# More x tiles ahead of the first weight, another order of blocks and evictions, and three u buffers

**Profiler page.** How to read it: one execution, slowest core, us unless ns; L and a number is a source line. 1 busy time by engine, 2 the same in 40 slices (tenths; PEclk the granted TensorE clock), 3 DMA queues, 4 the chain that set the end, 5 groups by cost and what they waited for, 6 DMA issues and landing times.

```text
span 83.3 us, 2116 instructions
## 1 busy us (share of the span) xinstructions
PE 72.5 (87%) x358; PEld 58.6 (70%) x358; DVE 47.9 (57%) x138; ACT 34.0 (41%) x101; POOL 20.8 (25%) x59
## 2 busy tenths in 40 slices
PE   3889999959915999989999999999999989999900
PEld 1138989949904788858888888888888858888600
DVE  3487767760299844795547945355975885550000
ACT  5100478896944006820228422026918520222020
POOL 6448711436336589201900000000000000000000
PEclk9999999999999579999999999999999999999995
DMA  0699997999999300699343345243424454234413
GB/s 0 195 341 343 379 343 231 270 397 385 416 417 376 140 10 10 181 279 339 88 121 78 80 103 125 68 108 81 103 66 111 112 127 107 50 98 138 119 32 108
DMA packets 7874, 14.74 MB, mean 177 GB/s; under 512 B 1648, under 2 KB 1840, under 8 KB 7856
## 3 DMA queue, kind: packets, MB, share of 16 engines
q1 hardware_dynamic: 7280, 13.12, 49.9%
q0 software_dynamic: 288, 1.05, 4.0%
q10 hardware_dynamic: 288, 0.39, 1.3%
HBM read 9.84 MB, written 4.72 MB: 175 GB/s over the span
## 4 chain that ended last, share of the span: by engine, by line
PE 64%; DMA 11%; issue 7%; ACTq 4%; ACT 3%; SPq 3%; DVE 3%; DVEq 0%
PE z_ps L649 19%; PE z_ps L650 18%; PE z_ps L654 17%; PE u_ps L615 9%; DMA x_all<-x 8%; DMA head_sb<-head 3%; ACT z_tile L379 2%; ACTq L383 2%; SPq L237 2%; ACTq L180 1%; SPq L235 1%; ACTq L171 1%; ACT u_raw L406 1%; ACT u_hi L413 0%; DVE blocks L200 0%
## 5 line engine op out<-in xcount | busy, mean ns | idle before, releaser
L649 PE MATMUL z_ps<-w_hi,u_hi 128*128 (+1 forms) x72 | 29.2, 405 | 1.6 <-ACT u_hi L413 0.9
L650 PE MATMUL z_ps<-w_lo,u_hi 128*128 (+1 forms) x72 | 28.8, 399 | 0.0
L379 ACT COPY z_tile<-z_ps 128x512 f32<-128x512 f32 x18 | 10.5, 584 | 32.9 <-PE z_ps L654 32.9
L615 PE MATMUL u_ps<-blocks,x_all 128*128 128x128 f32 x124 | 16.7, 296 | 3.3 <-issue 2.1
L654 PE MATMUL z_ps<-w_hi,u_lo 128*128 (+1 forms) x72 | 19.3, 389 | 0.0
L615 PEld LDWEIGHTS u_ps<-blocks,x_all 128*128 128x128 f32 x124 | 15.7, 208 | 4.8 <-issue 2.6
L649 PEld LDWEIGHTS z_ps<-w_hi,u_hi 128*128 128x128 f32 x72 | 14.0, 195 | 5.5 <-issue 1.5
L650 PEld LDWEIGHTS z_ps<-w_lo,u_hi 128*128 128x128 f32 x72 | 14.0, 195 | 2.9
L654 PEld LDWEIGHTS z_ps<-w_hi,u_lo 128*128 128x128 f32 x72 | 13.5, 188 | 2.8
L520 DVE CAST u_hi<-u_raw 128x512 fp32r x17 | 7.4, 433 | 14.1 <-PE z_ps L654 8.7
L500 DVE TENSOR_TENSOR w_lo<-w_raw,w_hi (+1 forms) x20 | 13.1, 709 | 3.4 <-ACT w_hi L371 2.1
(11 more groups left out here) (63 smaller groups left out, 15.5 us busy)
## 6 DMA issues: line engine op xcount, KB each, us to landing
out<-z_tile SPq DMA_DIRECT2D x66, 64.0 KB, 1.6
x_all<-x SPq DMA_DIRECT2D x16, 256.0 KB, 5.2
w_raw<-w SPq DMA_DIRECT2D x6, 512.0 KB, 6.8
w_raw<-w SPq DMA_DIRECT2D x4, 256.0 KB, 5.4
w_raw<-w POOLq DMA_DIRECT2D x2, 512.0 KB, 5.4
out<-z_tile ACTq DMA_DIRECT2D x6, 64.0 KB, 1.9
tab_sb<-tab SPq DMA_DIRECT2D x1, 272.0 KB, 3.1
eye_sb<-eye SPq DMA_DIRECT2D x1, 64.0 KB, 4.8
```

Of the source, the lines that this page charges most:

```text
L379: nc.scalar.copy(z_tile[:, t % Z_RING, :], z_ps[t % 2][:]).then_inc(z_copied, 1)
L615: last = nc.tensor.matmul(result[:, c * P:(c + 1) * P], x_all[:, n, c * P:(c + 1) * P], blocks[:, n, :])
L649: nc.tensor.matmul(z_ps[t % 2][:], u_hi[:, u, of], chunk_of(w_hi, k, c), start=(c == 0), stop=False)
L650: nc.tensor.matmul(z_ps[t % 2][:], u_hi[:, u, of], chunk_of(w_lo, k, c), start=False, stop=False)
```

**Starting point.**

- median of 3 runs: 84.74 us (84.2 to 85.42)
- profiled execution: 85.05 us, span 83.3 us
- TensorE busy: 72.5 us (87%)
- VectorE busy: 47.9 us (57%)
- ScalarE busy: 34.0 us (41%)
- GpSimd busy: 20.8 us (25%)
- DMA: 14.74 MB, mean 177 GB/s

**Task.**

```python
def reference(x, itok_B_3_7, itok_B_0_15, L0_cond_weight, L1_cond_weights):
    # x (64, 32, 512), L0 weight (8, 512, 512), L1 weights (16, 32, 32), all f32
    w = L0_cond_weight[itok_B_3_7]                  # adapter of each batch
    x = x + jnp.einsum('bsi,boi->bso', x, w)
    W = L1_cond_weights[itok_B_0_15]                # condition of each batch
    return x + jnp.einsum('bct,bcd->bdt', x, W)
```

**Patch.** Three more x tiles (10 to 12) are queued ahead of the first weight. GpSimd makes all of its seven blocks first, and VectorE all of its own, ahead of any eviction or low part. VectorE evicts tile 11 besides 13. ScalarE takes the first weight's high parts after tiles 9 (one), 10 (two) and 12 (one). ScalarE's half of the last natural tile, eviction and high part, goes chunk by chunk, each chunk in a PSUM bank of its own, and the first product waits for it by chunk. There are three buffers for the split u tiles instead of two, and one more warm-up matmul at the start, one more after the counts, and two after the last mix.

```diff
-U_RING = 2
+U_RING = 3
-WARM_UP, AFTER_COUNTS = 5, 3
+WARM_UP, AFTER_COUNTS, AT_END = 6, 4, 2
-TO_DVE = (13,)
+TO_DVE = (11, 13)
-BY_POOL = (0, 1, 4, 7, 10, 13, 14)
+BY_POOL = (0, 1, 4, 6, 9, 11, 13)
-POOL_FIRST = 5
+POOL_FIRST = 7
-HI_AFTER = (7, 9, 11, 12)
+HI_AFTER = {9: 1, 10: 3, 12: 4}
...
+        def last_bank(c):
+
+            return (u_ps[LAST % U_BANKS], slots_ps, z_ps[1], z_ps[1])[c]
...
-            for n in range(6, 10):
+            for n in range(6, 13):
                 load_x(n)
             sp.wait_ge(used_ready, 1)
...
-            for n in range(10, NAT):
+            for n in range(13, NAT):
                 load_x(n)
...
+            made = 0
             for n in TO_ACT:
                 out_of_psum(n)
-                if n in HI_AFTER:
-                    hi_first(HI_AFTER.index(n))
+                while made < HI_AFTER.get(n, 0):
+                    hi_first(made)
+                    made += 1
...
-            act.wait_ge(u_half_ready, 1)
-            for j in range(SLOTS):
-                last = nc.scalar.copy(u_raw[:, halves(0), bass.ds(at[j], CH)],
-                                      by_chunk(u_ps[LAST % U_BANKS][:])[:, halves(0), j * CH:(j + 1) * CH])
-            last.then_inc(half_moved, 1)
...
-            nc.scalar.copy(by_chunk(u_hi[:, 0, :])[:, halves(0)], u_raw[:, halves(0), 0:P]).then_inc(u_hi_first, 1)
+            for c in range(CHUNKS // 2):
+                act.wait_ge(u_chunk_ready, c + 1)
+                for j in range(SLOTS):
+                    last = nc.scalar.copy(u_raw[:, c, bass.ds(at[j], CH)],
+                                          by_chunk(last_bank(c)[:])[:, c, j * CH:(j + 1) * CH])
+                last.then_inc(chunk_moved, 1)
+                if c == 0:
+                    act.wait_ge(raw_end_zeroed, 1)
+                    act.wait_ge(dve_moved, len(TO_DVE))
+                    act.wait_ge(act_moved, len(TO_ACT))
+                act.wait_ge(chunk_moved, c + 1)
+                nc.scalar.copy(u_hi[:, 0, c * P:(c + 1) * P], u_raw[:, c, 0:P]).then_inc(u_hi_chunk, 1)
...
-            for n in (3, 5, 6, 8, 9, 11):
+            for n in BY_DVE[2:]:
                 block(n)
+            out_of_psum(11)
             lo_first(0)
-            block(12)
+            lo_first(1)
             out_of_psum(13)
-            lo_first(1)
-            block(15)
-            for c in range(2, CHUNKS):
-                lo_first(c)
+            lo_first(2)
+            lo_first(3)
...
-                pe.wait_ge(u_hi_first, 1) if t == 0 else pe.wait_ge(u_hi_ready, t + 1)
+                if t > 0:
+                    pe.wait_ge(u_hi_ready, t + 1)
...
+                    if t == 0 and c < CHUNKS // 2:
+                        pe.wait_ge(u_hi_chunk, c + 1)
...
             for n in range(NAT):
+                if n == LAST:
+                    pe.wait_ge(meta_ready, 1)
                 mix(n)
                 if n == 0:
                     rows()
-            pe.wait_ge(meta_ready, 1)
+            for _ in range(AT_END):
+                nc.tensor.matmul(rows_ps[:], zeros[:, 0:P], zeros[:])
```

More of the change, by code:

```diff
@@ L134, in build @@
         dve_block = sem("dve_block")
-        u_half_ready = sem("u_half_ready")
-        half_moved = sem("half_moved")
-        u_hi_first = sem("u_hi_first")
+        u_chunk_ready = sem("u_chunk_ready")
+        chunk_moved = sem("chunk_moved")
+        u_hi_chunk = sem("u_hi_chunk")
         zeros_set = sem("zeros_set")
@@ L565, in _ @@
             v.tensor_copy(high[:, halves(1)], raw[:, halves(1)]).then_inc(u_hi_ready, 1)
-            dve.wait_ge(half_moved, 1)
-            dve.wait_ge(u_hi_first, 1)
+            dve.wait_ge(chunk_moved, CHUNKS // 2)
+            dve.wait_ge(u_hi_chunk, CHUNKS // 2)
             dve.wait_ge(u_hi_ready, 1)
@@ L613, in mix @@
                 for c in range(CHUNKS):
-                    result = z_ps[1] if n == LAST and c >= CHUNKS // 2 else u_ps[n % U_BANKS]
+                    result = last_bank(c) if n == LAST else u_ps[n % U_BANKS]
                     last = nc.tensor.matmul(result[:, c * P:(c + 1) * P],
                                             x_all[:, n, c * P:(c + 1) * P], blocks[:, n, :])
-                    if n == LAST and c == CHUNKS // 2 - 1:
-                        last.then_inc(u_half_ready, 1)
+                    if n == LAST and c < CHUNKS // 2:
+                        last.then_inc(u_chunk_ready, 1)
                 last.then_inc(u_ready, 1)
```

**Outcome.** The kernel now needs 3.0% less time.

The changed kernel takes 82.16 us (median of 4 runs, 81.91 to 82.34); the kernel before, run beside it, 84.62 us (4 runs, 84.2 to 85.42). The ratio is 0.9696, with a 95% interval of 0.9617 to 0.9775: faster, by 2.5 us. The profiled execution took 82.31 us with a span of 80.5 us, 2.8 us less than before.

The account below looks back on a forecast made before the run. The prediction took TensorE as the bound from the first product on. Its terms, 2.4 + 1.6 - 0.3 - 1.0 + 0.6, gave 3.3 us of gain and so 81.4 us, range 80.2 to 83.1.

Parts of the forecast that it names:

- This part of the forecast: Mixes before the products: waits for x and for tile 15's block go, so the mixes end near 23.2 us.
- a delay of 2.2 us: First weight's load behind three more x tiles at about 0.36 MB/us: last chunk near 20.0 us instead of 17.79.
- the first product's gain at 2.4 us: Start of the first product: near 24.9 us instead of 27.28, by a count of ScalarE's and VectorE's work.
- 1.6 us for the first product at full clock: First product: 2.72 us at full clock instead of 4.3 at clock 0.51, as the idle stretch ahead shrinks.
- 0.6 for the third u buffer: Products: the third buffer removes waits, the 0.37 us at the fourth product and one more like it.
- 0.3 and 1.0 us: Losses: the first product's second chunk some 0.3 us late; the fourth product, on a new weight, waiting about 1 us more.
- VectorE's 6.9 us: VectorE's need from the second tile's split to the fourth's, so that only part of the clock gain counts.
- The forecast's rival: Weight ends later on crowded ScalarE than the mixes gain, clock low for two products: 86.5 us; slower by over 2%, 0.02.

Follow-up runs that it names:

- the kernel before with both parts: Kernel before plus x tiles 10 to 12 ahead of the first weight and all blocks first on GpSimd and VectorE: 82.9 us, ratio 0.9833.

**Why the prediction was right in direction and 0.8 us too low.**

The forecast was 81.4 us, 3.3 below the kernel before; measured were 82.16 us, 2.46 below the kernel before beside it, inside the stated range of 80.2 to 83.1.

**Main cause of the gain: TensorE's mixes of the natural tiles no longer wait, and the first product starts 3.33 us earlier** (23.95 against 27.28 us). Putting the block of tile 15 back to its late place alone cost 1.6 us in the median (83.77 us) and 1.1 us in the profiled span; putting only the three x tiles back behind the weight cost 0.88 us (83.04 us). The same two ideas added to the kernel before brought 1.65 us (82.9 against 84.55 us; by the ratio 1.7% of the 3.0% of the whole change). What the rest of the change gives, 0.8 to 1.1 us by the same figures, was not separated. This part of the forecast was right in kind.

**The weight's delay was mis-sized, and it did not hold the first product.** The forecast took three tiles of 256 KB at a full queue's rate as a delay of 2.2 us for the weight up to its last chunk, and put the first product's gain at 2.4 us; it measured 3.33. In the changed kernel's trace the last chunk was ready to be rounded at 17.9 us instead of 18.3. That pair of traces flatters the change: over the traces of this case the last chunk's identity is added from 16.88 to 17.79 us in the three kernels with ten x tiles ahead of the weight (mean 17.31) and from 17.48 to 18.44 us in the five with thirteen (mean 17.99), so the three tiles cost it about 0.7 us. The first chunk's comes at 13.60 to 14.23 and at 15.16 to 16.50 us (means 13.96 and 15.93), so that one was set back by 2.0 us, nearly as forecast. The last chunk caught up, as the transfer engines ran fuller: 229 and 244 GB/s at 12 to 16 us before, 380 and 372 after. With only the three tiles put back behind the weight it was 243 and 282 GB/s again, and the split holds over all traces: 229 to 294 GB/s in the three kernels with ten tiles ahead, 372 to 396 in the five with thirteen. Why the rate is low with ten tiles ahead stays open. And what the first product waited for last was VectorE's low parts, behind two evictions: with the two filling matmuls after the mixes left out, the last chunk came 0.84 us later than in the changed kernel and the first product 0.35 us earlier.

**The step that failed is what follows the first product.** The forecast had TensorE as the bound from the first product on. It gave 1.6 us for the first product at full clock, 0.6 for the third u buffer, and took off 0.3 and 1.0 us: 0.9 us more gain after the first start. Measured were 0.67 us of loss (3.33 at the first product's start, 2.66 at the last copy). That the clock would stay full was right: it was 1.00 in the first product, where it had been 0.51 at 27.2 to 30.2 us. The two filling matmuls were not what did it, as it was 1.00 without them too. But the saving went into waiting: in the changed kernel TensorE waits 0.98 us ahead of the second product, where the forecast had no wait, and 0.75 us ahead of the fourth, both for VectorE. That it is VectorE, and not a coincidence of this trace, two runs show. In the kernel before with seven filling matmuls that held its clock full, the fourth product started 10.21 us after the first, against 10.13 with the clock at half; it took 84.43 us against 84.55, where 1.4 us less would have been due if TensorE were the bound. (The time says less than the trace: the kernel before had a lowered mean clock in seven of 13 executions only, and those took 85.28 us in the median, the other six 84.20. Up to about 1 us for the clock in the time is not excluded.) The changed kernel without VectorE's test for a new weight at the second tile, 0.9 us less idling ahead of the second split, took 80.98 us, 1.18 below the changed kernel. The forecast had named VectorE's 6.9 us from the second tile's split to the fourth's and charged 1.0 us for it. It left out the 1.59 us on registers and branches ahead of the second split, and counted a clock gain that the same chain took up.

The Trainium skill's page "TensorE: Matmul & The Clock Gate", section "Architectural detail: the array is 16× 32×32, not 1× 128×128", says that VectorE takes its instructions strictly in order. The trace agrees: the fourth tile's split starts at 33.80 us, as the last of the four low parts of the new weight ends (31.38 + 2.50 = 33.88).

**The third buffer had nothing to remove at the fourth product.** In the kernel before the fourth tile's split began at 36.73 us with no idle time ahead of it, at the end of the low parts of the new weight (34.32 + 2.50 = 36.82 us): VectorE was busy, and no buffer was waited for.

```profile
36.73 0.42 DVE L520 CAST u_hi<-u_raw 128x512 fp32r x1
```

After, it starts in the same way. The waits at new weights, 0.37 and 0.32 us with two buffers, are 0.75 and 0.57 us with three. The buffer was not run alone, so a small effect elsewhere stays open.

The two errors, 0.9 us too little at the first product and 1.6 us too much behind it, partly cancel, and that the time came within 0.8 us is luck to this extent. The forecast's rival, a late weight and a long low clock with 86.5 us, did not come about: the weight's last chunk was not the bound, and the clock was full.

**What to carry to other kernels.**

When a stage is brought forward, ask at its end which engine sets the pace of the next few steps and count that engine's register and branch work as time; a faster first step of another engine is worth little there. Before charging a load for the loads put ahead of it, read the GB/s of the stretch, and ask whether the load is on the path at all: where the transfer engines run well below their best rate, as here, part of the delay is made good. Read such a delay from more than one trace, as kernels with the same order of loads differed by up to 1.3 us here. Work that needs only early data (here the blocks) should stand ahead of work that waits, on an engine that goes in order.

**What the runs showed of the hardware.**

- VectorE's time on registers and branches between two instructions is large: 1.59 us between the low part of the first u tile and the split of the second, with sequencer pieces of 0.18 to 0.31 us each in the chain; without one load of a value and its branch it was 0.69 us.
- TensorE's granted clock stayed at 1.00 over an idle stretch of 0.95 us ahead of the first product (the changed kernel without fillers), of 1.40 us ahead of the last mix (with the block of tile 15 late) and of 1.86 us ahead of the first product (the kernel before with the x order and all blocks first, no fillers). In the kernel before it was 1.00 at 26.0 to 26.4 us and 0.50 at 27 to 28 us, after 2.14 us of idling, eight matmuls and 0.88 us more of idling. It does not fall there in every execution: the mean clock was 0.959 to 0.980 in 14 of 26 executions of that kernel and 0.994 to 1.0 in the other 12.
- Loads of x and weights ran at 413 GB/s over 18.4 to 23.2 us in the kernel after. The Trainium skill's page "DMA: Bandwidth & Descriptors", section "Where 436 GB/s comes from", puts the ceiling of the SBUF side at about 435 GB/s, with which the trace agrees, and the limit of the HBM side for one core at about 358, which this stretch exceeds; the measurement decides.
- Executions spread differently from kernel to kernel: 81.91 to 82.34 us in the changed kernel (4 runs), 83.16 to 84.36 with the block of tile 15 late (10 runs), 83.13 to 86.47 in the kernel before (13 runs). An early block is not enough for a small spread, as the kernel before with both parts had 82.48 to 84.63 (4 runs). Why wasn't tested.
★ ★ ★ ★ ★
- [PROBLEM DETAILS] Copy each line of the records above that carries the word "agrees".

- [OUTPUT FOR THIS EXERCISE]
The Trainium skill's page "TensorE: Matmul & The Clock Gate", section "Architectural detail: the array is 16× 32×32, not 1× 128×128", says that VectorE takes its instructions strictly in order. The trace agrees: the fourth tile's split starts at 33.80 us, as the last of the four low parts of the new weight ends (31.38 + 2.50 = 33.88).
- Loads of x and weights ran at 413 GB/s over 18.4 to 23.2 us in the kernel after. The Trainium skill's page "DMA: Bandwidth & Descriptors", section "Where 436 GB/s comes from", puts the ceiling of the SBUF side at about 435 GB/s, with which the trace agrees, and the limit of the HBM side for one core at about 358, which this stretch exceeds; the measurement decides.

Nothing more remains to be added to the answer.